I get the impression that everything below got wet soon after the start of both voyages. Real misery, there, but in my experience the same thing happens offshore in any boat smaller than about 35 feet, no matter how well you cork the bottle.
Being wet and cramped, for months on end, combined with the violent motion of such boats, brings me to a crucial observation about ambitious voyages in tiny vessels: It’s not the boat. No amount of clever design will keep the small boat voyager comfortable and dry. The variable is the skipper. Such a crossing requires physical stamina, but more than anything, a mental toughness that I’m pretty sure I don’t possess. Gerry Spiess, and not many others, had what it takes. •SCA•
A wonderful, insightful review. Thanks for bringing a boat designer's viewpoint to Yankee Girl. I also spent a little time on Yankee Girl as I helped write Alone Against the Atlantic. The inside of the 10-foot boat is more spacious than it appears and yes, it was wet on the high seas. For what it was like, I have excerpted a chapter from Alone Against the Atlantic in my newest book, Bold Sea Stories 2. SCA has that chapter and is considering running "Overboard," in a future issue. Hint: It will not make anyone especially anxious to go to sea in a 10-foot boat, not Yankee Girl, nor a John Harris design.
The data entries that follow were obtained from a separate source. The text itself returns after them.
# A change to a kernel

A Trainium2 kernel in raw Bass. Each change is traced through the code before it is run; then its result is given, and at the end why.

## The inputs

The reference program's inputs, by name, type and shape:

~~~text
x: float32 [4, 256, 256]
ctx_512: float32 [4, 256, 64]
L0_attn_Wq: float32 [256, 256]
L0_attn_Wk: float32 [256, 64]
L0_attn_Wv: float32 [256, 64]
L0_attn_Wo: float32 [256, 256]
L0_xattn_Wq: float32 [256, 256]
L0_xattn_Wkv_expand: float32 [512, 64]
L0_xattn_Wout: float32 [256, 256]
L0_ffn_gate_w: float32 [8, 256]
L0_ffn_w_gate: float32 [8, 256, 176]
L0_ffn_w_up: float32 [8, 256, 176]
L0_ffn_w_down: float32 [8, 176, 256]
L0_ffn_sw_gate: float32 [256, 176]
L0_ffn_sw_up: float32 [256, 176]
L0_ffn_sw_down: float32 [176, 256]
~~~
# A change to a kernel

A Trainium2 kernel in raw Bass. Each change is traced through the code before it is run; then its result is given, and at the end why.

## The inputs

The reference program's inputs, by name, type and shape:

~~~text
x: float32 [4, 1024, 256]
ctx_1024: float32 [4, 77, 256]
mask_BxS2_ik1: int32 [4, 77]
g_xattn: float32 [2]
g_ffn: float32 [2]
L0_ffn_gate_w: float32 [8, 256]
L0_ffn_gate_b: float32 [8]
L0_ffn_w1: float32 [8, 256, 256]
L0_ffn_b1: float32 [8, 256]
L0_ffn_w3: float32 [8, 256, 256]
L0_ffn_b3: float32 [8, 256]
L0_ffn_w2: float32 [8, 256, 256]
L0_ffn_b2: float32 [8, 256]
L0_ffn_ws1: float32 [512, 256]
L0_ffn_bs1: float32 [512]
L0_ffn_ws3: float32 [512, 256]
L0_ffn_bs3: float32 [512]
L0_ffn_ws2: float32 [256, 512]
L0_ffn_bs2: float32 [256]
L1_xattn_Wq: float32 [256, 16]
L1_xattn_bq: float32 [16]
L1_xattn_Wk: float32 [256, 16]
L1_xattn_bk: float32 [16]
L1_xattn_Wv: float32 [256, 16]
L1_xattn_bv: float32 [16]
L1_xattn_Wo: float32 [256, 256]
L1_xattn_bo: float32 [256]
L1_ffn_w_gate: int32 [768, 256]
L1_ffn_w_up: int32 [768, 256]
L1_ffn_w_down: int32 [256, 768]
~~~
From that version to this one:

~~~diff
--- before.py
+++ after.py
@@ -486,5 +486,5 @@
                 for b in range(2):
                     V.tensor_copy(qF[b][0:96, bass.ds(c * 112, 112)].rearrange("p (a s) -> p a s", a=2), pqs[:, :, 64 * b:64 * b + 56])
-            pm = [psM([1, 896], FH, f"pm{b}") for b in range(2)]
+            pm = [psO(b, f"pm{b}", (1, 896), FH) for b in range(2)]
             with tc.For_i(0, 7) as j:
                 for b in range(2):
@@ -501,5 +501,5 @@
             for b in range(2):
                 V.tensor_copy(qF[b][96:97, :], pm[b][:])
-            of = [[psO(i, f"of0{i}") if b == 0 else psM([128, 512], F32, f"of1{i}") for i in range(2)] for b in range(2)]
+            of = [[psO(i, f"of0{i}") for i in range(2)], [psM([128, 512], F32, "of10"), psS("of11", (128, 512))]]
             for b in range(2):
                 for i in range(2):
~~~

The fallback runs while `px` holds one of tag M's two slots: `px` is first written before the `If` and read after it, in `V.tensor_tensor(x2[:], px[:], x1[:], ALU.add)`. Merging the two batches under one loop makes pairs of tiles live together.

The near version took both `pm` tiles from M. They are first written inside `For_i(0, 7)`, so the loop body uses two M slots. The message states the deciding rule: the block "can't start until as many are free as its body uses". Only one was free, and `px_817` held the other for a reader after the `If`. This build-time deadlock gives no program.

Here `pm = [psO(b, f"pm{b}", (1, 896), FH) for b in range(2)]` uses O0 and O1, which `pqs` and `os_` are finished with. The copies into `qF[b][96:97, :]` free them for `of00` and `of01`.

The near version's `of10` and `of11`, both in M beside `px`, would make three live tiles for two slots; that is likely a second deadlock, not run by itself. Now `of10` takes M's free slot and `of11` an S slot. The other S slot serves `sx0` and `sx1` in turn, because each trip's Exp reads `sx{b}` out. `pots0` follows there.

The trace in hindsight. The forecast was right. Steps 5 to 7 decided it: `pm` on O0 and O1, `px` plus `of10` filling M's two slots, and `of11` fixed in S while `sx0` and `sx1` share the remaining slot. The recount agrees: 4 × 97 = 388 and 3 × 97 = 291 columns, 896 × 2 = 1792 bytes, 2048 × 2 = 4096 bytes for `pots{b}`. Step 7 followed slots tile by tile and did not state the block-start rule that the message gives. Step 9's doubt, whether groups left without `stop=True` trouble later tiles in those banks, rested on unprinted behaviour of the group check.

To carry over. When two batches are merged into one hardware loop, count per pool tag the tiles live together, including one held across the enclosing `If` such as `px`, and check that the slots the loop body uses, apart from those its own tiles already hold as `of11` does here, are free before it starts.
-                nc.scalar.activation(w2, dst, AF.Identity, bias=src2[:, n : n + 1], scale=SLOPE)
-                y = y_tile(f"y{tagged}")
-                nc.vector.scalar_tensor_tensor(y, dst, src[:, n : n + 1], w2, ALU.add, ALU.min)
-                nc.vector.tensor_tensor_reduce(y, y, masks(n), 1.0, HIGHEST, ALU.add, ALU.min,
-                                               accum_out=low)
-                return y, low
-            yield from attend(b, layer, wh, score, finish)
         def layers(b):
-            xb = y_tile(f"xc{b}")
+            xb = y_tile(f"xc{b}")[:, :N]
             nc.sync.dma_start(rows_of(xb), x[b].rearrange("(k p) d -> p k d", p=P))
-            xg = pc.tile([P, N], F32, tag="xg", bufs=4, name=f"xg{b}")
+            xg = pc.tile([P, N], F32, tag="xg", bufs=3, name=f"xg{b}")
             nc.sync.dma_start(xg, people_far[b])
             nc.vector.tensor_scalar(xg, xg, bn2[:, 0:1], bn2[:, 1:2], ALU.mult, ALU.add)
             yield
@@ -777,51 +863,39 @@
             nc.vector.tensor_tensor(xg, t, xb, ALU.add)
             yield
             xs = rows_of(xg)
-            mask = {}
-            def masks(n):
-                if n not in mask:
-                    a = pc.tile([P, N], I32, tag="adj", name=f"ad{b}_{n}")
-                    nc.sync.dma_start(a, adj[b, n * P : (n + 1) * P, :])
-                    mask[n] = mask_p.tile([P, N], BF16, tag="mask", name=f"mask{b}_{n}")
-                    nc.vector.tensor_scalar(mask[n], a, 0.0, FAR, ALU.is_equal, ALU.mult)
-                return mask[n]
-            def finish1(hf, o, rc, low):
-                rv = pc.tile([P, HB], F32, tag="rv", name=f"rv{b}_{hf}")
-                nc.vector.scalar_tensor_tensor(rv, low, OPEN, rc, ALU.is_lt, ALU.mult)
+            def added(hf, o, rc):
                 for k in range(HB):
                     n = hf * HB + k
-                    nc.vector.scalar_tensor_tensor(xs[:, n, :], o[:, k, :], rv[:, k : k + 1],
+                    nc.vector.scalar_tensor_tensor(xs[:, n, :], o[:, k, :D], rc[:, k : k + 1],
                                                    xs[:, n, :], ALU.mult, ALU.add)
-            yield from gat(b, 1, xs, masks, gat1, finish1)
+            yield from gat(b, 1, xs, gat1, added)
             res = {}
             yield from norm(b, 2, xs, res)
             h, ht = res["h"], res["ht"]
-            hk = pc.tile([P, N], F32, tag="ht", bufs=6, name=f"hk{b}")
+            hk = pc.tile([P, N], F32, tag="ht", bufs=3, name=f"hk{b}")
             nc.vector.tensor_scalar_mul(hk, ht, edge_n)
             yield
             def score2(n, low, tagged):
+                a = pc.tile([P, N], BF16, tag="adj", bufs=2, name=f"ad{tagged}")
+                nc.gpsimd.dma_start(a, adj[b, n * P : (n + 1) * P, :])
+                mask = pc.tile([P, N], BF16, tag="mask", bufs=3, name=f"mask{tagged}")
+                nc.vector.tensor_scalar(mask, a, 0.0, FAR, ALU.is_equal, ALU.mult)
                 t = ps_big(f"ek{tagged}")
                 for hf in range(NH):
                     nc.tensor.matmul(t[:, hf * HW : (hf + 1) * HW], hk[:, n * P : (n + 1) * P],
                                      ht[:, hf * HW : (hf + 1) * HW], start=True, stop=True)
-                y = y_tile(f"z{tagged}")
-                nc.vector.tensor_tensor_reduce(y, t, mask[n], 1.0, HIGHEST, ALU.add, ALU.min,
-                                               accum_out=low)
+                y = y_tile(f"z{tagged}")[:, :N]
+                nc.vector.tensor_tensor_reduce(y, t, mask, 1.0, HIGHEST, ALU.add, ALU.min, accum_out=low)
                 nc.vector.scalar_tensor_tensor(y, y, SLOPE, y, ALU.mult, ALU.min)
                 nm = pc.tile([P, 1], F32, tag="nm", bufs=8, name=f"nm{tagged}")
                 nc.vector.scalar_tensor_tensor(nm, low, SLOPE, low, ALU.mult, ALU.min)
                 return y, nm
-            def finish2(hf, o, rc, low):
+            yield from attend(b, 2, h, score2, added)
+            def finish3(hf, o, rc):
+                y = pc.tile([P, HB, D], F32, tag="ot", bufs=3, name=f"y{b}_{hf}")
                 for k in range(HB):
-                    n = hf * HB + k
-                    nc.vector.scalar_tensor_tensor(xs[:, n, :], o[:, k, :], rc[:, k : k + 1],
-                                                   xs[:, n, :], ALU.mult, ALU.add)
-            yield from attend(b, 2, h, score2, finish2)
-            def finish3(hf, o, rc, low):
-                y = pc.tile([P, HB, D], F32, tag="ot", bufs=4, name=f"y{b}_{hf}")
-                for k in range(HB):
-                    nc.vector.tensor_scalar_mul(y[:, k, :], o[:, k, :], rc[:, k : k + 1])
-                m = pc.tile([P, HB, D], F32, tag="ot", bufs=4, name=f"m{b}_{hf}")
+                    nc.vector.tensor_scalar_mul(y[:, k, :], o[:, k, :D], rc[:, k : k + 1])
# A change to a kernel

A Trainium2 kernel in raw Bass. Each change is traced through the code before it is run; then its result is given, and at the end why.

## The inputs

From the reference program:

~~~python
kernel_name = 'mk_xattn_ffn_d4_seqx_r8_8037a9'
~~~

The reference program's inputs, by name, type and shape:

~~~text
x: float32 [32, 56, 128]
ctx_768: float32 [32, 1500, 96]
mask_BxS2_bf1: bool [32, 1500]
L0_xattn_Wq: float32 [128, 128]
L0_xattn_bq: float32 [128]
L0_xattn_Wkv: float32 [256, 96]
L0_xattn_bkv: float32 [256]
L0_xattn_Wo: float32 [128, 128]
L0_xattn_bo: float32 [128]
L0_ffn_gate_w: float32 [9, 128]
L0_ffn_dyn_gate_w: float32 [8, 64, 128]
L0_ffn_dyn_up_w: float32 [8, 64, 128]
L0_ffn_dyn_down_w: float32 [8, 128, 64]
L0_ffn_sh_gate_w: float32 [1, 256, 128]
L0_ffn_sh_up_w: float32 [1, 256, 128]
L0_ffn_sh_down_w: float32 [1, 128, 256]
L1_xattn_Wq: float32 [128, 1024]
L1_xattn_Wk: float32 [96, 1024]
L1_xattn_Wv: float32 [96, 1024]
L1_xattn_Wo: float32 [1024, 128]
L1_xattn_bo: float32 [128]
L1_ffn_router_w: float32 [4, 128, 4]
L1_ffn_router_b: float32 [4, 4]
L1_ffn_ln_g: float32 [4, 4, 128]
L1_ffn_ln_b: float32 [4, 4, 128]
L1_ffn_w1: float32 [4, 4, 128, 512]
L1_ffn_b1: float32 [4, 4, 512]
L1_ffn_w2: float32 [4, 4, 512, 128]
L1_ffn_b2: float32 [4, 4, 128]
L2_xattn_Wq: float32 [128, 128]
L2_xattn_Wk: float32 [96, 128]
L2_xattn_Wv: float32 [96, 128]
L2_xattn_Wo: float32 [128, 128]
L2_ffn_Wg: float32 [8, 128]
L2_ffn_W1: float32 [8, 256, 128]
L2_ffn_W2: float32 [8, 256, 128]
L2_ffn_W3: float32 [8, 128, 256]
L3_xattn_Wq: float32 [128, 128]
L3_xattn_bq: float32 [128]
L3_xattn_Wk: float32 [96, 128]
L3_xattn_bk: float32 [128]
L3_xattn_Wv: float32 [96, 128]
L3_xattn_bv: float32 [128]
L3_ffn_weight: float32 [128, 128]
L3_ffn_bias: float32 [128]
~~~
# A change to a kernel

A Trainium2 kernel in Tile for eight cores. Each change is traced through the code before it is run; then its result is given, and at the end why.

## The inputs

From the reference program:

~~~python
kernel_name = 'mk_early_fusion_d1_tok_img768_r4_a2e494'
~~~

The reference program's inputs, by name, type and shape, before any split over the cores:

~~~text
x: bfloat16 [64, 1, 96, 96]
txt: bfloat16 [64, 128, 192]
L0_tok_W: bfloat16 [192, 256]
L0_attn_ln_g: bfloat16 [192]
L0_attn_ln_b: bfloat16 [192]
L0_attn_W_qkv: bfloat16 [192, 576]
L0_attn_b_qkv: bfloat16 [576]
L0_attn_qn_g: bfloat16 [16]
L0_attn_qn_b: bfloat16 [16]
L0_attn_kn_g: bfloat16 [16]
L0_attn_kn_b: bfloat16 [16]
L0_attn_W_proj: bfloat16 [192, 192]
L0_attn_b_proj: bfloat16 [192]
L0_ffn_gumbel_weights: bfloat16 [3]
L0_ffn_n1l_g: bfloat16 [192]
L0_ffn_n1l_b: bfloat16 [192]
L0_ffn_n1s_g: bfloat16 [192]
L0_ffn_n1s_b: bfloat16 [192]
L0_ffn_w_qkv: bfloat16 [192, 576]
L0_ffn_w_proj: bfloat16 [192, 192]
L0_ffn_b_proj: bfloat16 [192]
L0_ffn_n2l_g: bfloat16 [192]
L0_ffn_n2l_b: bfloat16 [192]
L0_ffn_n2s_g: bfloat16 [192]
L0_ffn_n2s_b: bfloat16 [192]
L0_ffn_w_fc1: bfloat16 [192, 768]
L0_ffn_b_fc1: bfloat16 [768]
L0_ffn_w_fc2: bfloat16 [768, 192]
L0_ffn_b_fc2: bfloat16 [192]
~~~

But it's good reading. Imagine falling off those North Atlantic waves!
I'm sure you've read Webb Chiles; it's not the boat. He was a landlocked dreamer as well, and after 6 trips around the big blue marble he is contemplating another. His ride this time is a Moore 24, ultra light displacement with an asymmetrical spinnaker. Relative luxury in contrast to the Drascombe Lugger he took out of San Diego in the late 70s.